Authority and Issuance
For the reasons stated in the Preamble, under the authority of 12
U.S.C. 4511, 4513, and 4526, FHFA proposes to amend part 1282 of Title
12 of the Code of Federal Regulations as follows:
CHAPTER XII--FEDERAL HOUSING FINANCE AGENCY
SUBCHAPTER E--HOUSING GOALS AND MISSION
PART 1282--ENTERPRISE HOUSING GOALS AND MISSION
0
1. The authority citation for part 1282 continues to read as follows:
Authority: 12 U.S.C. 4501, 4502, 4511, 4513, 4526, 4561-4566.
0
2. Amend Sec. 1282.13 by revising paragraphs (b) through (d) to read
as follows:
Sec. 1282.13 Multifamily special affordable housing goal and
subgoals.
* * * * *
(b) Multifamily low-income housing goal. The percentage share of
dwelling units in multifamily residential housing financed by mortgages
purchased by each Enterprise that consists of dwelling units affordable
to low-income families shall meet or exceed 61 percent of the total
number of dwelling units in multifamily residential housing financed by
mortgages purchased by the Enterprise in each year for 2023 and 2024.
(c) Multifamily very low-income housing subgoal. The percentage
share of dwelling units in multifamily residential housing financed by
mortgages purchased by each Enterprise that consists of dwelling units
affordable to very low-income families shall meet or exceed 12 percent
of the total number of dwelling units in multifamily residential
housing financed by mortgages purchased by the Enterprise in each year
for 2023 and 2024.
(d) Small multifamily low-income housing subgoal.

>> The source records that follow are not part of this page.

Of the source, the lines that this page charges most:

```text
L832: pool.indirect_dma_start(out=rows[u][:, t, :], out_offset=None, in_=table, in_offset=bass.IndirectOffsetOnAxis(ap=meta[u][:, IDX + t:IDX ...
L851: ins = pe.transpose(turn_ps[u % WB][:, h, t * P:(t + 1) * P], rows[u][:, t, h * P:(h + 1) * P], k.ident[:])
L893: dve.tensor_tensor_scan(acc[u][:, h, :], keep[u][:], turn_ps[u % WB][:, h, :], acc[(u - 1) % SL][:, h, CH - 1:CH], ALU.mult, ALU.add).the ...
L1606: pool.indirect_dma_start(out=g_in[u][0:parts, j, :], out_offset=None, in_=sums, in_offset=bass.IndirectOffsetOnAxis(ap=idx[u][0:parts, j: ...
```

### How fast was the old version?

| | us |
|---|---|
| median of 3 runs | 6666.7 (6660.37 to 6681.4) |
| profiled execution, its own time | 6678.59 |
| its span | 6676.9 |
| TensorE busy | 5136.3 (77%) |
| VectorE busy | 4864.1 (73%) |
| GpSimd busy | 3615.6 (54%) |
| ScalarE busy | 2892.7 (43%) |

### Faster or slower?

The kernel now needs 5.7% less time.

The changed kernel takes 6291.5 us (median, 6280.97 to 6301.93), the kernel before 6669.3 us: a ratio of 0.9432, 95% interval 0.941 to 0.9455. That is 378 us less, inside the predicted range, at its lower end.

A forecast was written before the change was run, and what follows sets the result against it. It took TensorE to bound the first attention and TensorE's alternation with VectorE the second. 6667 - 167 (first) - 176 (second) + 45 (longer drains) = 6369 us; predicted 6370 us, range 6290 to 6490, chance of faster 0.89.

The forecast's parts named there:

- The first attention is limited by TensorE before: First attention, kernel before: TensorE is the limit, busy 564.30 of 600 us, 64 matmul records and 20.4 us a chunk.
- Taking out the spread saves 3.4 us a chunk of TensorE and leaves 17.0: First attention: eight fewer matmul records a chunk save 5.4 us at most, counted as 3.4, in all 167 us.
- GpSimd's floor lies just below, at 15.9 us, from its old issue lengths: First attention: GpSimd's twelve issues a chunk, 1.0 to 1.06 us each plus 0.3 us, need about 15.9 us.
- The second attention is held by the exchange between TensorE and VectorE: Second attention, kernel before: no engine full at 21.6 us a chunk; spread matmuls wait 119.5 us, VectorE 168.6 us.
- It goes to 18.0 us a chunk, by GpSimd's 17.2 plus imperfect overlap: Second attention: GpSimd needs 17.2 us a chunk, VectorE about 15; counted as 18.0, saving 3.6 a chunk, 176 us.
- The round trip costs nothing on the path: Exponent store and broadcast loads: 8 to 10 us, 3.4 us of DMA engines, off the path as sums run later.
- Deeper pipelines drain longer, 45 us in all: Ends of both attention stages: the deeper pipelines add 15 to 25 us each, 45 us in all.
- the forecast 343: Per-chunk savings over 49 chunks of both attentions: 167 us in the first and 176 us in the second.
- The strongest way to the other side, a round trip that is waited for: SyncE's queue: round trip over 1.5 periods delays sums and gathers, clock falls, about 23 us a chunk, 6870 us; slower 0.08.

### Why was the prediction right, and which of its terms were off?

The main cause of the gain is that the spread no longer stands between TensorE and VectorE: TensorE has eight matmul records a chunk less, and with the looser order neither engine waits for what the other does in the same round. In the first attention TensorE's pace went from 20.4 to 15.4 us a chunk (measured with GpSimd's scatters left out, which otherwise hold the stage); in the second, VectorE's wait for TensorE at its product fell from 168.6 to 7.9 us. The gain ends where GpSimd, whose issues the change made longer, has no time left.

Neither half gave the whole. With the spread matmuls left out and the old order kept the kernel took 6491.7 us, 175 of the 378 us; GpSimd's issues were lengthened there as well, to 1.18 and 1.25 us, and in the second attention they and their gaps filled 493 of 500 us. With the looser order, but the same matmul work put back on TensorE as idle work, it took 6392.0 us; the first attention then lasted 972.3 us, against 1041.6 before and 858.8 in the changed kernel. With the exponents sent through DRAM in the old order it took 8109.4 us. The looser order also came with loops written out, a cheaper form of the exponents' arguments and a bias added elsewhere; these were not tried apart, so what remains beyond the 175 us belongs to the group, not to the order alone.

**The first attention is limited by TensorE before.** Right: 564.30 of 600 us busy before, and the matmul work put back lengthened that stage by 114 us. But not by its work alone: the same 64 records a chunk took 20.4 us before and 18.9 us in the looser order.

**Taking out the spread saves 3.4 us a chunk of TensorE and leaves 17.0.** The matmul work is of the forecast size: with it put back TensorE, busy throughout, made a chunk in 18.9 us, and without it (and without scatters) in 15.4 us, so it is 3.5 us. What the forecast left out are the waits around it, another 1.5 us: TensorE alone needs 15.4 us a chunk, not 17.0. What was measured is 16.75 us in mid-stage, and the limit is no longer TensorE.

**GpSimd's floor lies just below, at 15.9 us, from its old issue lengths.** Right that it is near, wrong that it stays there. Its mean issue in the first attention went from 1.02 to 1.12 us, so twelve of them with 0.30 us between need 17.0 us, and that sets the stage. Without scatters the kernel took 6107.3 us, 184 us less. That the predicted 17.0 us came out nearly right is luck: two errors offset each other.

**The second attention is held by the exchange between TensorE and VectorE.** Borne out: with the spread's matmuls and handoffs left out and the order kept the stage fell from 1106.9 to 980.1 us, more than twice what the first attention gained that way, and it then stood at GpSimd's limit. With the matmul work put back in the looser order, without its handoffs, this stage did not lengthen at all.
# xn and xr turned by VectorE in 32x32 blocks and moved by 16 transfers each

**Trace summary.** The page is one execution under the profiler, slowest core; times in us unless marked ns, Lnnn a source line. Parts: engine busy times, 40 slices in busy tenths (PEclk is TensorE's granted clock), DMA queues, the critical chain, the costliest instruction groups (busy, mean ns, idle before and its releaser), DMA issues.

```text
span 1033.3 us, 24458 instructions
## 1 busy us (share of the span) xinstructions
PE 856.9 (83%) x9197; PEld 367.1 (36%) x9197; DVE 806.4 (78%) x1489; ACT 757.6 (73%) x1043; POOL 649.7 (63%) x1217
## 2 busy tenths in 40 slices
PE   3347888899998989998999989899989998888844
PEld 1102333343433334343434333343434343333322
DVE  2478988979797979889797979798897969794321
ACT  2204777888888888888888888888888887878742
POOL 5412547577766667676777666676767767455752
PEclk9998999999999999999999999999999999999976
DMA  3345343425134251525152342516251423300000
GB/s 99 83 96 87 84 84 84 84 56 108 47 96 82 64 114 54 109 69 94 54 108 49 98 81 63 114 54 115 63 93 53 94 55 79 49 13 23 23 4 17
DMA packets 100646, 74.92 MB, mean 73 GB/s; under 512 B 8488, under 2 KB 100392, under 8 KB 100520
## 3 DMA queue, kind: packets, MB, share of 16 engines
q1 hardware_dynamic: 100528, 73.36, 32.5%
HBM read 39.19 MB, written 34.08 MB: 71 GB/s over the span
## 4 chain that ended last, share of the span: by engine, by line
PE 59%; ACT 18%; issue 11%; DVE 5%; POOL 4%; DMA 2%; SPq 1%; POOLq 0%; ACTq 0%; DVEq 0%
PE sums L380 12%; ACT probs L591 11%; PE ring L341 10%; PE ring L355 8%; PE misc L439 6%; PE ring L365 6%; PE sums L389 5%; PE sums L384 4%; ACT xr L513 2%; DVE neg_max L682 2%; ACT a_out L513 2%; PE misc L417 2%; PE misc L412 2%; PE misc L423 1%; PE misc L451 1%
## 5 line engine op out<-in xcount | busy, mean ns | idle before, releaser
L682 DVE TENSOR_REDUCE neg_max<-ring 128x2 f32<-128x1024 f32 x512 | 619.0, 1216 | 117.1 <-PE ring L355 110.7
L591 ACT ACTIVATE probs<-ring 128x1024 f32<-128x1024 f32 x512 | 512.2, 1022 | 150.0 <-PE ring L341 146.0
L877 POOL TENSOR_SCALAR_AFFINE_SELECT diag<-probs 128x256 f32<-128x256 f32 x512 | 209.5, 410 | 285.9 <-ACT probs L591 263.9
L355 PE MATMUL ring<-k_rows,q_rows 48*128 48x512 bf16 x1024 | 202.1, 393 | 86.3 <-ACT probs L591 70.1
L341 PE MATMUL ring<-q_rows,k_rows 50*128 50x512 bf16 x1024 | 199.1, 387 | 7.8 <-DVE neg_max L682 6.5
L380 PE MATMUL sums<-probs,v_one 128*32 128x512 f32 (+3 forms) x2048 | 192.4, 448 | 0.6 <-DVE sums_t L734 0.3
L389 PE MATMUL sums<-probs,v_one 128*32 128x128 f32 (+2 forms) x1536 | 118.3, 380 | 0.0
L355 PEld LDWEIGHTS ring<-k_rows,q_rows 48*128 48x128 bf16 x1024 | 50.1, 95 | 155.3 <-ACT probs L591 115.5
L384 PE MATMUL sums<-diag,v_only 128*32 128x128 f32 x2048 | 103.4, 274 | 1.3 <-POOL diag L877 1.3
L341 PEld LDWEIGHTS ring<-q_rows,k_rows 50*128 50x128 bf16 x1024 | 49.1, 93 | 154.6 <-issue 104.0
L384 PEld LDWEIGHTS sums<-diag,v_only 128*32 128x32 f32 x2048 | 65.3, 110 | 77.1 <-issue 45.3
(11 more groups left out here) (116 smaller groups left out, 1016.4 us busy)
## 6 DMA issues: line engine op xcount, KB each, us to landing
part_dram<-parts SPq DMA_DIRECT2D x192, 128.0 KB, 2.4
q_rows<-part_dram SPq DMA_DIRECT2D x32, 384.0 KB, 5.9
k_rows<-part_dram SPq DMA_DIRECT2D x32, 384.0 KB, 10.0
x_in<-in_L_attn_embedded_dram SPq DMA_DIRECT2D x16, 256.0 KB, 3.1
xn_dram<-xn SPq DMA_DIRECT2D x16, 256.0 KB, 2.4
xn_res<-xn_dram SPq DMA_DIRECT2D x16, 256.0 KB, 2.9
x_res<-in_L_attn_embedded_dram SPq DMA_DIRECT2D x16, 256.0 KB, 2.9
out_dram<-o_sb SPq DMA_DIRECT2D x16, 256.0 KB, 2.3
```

The percentage
share of dwelling units in small multifamily properties financed by
mortgages purchased by each Enterprise that consists of dwelling units
affordable to low-income families shall meet or exceed 2 percent of the
total number of dwelling units in all multifamily residential housing
financed by mortgages purchased by the Enterprise in each year for 2023
and 2024.
0
3. Amend Sec. 1282.15 by revising paragraphs (c) and (e)(3) to read as
follows:
Sec. 1282.15 General counting requirements.
* * * * *
(c) Calculating the numerator and denominator for multifamily
housing goals. Performance under the multifamily housing goal and
subgoals shall be measured using a fraction that is converted into a
percentage. Neither the numerator nor the denominator shall include
Enterprise transactions or activities that are not mortgage purchases
as defined by FHFA or that are specifically excluded as ineligible
under Sec. 1282.16(b).
[[Page 50803]]
(1) The numerator. The numerator of each fraction is the number of
dwelling units that count toward achievement of a particular
multifamily housing goal or subgoal in properties financed by mortgages
purchased by an Enterprise in a particular year.

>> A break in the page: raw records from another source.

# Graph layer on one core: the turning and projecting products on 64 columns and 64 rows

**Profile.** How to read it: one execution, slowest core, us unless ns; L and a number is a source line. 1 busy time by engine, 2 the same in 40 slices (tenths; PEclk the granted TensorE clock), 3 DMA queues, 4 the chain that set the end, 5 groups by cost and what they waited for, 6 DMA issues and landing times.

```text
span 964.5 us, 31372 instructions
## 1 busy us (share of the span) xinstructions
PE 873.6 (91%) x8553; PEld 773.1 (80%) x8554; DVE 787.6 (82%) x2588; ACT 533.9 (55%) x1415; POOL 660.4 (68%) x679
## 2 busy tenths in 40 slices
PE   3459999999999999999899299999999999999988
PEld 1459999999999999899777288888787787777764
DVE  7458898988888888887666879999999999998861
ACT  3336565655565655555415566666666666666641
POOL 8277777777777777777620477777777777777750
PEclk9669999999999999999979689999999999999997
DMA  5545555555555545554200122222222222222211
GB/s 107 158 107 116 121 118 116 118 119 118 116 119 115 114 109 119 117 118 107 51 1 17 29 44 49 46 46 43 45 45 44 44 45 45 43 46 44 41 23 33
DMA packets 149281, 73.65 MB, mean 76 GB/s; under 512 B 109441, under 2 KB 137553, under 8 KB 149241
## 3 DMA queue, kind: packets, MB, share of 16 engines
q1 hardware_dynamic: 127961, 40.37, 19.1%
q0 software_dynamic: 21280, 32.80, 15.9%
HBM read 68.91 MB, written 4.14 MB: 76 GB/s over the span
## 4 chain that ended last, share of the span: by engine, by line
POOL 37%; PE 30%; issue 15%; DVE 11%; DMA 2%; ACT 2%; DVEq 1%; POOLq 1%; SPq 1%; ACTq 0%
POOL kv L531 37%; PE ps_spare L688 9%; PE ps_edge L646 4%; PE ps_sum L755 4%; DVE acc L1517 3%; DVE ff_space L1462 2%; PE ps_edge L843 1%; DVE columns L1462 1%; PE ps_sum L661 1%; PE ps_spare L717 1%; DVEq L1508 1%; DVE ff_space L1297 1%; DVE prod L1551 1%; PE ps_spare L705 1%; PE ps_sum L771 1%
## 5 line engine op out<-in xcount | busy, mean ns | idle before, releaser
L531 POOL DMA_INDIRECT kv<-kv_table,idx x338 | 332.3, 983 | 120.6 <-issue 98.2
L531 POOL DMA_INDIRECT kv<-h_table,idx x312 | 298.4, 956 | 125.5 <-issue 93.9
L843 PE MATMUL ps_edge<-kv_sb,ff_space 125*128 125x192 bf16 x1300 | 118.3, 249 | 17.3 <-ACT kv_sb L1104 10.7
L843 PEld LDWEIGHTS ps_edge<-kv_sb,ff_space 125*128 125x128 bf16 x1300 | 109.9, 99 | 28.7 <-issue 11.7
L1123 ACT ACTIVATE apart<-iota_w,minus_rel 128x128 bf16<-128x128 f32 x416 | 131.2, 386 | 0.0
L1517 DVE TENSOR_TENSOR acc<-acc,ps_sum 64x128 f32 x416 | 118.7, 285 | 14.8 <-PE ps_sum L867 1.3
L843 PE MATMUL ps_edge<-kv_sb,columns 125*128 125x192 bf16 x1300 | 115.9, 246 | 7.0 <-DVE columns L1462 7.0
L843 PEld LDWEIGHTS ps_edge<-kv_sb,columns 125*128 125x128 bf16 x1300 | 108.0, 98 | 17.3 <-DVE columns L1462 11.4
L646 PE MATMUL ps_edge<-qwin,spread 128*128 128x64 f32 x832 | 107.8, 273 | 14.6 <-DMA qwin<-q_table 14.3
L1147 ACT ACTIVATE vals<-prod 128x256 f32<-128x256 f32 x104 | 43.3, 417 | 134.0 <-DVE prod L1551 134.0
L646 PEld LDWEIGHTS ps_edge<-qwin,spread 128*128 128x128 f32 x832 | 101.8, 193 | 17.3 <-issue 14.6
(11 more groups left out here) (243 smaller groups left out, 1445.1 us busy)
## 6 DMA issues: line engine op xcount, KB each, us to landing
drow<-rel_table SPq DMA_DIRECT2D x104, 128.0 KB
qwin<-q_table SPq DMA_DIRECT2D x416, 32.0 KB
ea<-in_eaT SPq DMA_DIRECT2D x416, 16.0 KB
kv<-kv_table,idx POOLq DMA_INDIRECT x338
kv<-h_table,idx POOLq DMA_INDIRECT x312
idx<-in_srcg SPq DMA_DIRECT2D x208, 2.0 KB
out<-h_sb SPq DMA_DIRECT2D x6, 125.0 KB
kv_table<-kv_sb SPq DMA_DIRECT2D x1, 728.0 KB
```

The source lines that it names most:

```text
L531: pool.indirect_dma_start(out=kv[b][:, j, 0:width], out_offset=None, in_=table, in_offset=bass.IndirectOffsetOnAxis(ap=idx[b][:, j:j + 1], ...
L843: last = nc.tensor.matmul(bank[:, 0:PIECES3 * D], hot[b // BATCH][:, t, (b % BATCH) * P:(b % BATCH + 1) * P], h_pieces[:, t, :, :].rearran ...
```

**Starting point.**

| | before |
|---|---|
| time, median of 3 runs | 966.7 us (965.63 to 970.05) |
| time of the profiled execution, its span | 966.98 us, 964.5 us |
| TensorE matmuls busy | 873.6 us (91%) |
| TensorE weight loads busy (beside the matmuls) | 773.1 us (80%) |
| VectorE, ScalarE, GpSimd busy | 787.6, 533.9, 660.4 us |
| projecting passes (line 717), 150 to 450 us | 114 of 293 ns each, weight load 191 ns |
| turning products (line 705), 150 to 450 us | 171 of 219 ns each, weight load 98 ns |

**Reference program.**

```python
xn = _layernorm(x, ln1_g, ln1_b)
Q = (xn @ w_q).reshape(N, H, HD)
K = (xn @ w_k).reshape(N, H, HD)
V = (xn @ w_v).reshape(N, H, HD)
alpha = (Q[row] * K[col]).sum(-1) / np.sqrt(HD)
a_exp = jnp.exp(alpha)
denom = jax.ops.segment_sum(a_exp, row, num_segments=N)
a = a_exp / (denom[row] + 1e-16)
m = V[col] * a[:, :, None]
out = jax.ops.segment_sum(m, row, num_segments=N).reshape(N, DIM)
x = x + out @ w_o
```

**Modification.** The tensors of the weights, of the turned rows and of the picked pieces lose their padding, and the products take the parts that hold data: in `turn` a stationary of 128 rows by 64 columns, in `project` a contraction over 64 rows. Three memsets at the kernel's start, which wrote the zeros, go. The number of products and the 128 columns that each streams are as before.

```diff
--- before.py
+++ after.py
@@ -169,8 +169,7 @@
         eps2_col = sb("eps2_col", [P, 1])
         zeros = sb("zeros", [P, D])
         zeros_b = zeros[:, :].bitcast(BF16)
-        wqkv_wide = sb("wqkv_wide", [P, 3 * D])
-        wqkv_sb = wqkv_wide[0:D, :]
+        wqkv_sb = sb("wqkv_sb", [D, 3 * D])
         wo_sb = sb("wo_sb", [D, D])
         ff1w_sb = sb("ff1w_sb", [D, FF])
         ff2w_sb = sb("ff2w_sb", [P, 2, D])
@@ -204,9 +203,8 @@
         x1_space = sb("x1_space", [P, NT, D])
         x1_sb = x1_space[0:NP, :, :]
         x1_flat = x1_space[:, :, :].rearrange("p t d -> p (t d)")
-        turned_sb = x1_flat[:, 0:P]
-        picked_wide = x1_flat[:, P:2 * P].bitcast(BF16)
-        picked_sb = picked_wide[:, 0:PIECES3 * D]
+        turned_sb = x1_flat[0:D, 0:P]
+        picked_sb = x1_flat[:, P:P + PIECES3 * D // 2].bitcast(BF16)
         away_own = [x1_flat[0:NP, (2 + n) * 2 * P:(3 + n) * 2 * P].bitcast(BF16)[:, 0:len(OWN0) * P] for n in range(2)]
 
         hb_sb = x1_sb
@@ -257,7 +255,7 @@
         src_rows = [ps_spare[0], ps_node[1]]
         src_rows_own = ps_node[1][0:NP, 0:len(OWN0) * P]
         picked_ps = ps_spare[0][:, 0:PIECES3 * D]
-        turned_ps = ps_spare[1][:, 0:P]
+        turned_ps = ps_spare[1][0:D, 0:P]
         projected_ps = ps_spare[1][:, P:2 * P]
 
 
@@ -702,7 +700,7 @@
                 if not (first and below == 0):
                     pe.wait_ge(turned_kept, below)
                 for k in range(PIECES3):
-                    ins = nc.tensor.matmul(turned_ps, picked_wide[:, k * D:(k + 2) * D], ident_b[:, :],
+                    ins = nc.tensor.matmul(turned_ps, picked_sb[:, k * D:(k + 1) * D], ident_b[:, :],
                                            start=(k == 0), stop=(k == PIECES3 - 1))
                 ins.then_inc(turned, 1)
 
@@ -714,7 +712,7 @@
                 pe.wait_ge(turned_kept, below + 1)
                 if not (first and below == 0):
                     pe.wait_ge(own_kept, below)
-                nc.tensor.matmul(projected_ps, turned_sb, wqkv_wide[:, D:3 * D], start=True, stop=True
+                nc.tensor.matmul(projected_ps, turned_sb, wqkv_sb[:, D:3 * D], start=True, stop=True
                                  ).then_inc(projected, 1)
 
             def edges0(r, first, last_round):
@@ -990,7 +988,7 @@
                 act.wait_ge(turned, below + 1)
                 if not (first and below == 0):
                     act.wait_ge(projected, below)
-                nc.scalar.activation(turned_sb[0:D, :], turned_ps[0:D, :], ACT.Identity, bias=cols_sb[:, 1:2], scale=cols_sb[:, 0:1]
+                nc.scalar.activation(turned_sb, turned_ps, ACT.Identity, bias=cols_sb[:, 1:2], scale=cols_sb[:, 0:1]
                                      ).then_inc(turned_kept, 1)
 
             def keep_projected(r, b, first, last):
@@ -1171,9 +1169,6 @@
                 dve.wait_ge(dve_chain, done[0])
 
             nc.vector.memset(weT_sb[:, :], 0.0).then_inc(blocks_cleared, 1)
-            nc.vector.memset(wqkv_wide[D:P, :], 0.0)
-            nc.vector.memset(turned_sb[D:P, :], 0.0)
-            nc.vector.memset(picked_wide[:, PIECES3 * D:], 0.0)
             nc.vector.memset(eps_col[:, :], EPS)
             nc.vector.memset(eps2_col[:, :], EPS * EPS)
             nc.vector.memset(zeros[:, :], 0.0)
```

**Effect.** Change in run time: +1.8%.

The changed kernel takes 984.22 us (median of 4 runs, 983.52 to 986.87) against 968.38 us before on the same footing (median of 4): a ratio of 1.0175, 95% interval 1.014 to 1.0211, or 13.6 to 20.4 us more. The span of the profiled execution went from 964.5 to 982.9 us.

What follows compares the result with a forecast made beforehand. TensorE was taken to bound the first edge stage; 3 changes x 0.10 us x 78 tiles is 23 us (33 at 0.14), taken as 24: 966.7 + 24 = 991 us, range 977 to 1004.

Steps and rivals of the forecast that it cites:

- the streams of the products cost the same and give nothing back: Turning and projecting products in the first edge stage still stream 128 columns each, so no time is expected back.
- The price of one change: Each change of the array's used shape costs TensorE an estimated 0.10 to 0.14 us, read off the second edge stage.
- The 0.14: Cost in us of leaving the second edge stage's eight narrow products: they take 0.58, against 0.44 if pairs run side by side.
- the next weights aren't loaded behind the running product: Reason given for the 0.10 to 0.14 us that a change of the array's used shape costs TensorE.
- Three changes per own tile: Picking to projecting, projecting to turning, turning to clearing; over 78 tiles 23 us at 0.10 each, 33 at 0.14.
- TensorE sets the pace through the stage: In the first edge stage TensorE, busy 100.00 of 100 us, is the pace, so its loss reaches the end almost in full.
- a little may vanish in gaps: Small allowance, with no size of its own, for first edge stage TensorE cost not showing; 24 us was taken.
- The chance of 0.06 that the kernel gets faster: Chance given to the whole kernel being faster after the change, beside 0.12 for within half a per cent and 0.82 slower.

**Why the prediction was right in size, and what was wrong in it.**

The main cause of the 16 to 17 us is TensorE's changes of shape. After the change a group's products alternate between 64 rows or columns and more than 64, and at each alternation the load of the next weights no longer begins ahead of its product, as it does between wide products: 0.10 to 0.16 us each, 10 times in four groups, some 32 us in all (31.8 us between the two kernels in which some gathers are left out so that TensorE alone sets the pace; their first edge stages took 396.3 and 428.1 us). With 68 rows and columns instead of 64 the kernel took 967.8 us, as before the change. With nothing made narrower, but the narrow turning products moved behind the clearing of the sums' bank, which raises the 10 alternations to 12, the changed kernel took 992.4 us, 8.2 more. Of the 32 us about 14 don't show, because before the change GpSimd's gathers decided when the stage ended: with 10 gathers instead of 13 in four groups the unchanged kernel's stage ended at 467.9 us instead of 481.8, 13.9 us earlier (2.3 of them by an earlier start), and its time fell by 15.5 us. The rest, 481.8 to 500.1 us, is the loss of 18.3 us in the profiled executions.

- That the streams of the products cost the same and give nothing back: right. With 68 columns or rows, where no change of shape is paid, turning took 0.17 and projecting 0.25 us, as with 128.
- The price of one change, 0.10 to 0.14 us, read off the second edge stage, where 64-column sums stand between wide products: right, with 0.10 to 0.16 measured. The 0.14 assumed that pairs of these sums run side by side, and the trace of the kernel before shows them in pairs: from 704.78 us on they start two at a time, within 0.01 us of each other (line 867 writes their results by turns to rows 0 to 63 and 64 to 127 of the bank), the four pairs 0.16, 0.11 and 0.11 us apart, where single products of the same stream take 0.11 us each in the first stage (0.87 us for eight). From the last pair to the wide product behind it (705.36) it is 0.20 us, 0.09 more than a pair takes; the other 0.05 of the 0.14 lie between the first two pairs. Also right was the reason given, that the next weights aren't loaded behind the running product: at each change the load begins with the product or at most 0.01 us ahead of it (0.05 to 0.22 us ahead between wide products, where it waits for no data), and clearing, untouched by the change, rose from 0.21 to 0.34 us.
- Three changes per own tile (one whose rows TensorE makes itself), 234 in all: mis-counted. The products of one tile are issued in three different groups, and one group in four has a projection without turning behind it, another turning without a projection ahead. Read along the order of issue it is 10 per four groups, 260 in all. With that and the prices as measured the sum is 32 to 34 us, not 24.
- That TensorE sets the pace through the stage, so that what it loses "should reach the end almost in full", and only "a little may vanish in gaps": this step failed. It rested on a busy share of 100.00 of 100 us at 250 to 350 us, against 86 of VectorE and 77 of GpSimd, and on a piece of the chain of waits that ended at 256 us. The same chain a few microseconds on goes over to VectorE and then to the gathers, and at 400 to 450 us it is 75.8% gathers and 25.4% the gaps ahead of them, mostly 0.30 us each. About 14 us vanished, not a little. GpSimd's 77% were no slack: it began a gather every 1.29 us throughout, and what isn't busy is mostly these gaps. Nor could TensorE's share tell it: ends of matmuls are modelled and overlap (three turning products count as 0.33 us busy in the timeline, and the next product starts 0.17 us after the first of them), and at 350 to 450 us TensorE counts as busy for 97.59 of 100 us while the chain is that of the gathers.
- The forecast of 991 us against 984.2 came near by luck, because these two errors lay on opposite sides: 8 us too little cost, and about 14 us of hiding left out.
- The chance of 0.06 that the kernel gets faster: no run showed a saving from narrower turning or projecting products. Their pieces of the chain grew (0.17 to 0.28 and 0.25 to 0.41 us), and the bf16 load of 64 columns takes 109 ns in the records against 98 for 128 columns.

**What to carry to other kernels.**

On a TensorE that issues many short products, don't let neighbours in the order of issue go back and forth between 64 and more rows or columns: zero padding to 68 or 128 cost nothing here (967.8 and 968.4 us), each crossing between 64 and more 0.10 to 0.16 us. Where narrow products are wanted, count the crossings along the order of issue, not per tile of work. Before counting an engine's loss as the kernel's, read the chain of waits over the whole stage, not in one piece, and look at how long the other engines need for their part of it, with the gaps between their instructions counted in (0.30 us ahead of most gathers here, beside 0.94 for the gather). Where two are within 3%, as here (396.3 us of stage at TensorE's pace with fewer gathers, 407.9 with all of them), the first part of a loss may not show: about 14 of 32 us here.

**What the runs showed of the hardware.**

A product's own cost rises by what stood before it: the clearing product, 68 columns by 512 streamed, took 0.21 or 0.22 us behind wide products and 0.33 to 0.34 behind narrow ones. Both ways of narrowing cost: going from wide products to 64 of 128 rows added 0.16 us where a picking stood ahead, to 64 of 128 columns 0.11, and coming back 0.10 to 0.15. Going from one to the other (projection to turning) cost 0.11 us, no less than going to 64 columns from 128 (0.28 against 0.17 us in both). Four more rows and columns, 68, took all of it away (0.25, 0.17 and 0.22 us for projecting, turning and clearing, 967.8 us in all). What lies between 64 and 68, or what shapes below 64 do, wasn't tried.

(2) The denominator. The denominator of each fraction is the total
number of dwelling units in properties financed by mortgages purchased
by an Enterprise in a particular year.
* * * * *
(e) * * *
(3) The estimation methodology in paragraph (e)(2) of this section
may be used up to a nationwide maximum of 5 percent of the total number
of rental units in properties securing multifamily mortgages purchased
by the Enterprise in the current year. Multifamily rental units with
missing affordability information in excess of this maximum shall be
included in the denominator for the multifamily housing goal and
subgoals, but such rental units shall not be counted in the numerator
of any multifamily housing goal or subgoal. Multifamily rental units
with missing affordability information for which estimation information
is not available shall be excluded from both the numerator and the
denominator for purposes of the multifamily housing goal and subgoals.
* * * * *
Sandra L. Thompson,
Director, Federal Housing Finance Agency.